Schulzes Experten nehmen auch die Umsiedlungen in den Blick. „Ziel ist es, sowohl eine weitere Rodung des Hambacher Waldes zu verhindern als auch den Druck auf ein Abbaggern weiterer Dörfer zu reduzieren“, heißt es in dem Ministeriumspapier weiter. Dagegen wehrt sich RWE seit Langem: „Die Kommission hat die anstehenden Umsiedlungen nicht infrage gestellt. Das ist richtig, weil es den betroffenen Menschen Sicherheit gibt“, hatte Konzernchef Rolf Martin Schmitz im März erklärt. Außerdem werde die Kohle in den frühen 2020er Jahren benötigt, um die verbleibenden Kraftwerke zu versorgen. Beim Hambacher Forst hat RWE dagegen bereits Entgegenkommen signalisiert.
Neben den Forderungen nach einem zügigen Kohleausstieg warnen die Beamten im Umweltministerium vor einem starren Mindestabstand von Windkraftanlagen zu Wohngebieten. „Pauschale Abstände führen zu massiver Einschränkung der verfügbaren Flächen für den Ausbau der Windenergie an Land“, heißt es in dem für Schulze verfassten Papier. Dies würde weder den berechtigten Anliegen der Anwohner vor Ort noch der Energiewende gerecht. Vor allem Union und FDP hatten sich für solche Mindestabstände stark gemacht.

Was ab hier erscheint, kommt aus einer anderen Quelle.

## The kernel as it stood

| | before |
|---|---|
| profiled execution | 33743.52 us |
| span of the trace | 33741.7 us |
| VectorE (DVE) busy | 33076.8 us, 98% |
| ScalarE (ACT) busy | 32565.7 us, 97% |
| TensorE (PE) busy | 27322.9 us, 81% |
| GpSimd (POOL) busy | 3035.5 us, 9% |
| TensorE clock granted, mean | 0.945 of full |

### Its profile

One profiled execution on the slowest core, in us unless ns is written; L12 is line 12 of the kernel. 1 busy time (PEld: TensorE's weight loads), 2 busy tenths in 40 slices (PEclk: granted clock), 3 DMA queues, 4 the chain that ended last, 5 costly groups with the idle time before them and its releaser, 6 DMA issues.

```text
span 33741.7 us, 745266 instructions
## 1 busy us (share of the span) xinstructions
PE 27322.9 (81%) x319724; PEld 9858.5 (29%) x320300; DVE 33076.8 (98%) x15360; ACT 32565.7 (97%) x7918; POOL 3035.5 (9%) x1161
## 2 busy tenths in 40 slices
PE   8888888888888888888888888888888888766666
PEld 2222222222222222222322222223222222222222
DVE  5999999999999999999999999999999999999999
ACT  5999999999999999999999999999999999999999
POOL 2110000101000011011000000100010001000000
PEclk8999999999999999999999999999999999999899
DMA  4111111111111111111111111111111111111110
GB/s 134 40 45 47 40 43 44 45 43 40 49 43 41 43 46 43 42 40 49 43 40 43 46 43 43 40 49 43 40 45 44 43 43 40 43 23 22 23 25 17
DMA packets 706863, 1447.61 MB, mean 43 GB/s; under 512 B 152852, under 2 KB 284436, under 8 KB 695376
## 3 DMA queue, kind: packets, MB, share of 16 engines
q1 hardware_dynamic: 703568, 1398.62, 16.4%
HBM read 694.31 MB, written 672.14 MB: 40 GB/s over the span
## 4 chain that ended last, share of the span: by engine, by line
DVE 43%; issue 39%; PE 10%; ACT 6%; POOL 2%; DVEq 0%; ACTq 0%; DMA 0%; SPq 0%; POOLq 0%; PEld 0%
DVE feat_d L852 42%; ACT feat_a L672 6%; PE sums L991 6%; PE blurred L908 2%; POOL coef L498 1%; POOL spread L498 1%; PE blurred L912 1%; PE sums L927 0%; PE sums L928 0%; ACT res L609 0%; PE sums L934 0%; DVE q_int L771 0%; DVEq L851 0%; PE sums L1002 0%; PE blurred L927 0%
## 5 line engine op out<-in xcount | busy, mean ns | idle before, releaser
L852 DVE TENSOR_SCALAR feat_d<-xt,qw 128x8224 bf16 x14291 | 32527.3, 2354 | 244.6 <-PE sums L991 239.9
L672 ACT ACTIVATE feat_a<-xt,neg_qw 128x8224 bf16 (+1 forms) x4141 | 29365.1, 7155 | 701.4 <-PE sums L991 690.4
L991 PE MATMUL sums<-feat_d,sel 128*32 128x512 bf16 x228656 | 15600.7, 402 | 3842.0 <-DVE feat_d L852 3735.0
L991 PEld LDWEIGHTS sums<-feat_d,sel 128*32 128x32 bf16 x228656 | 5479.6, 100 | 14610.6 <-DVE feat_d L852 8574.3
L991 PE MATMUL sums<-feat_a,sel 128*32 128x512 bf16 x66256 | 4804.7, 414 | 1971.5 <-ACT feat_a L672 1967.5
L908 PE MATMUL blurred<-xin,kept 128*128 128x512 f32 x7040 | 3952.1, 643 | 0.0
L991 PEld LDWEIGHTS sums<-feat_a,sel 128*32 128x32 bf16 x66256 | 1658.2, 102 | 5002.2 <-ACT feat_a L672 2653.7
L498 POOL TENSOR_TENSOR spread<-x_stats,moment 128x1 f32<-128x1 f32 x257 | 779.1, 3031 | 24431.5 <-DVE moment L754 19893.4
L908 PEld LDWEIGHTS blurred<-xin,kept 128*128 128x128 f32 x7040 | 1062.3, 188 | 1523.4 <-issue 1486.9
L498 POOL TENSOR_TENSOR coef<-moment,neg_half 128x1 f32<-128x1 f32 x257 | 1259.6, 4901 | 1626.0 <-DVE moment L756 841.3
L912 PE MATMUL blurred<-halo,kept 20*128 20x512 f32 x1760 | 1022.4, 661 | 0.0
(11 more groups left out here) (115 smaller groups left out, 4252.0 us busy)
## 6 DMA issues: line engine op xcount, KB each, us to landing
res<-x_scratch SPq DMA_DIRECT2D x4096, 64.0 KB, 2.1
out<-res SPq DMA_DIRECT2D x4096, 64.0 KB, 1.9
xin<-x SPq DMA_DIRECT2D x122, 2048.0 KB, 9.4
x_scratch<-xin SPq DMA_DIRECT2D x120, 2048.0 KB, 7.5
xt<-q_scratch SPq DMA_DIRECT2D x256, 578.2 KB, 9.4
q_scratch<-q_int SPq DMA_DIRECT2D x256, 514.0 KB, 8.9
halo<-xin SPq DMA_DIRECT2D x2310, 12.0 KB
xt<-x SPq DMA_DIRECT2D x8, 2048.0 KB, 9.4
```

Unterdessen rief auch Kanzlerin Angela Merkel (CDU) zu mehr Ambitionen im Klimaschutz auf. Nach Informationen der „Bild“-Zeitung soll sie in der Fraktionssitzung am Dienstag einen Kurswechsel angekündigt haben. Es solle „kein Pillepalle mehr“geben, Merkel versprach „disruptive Veränderungen“.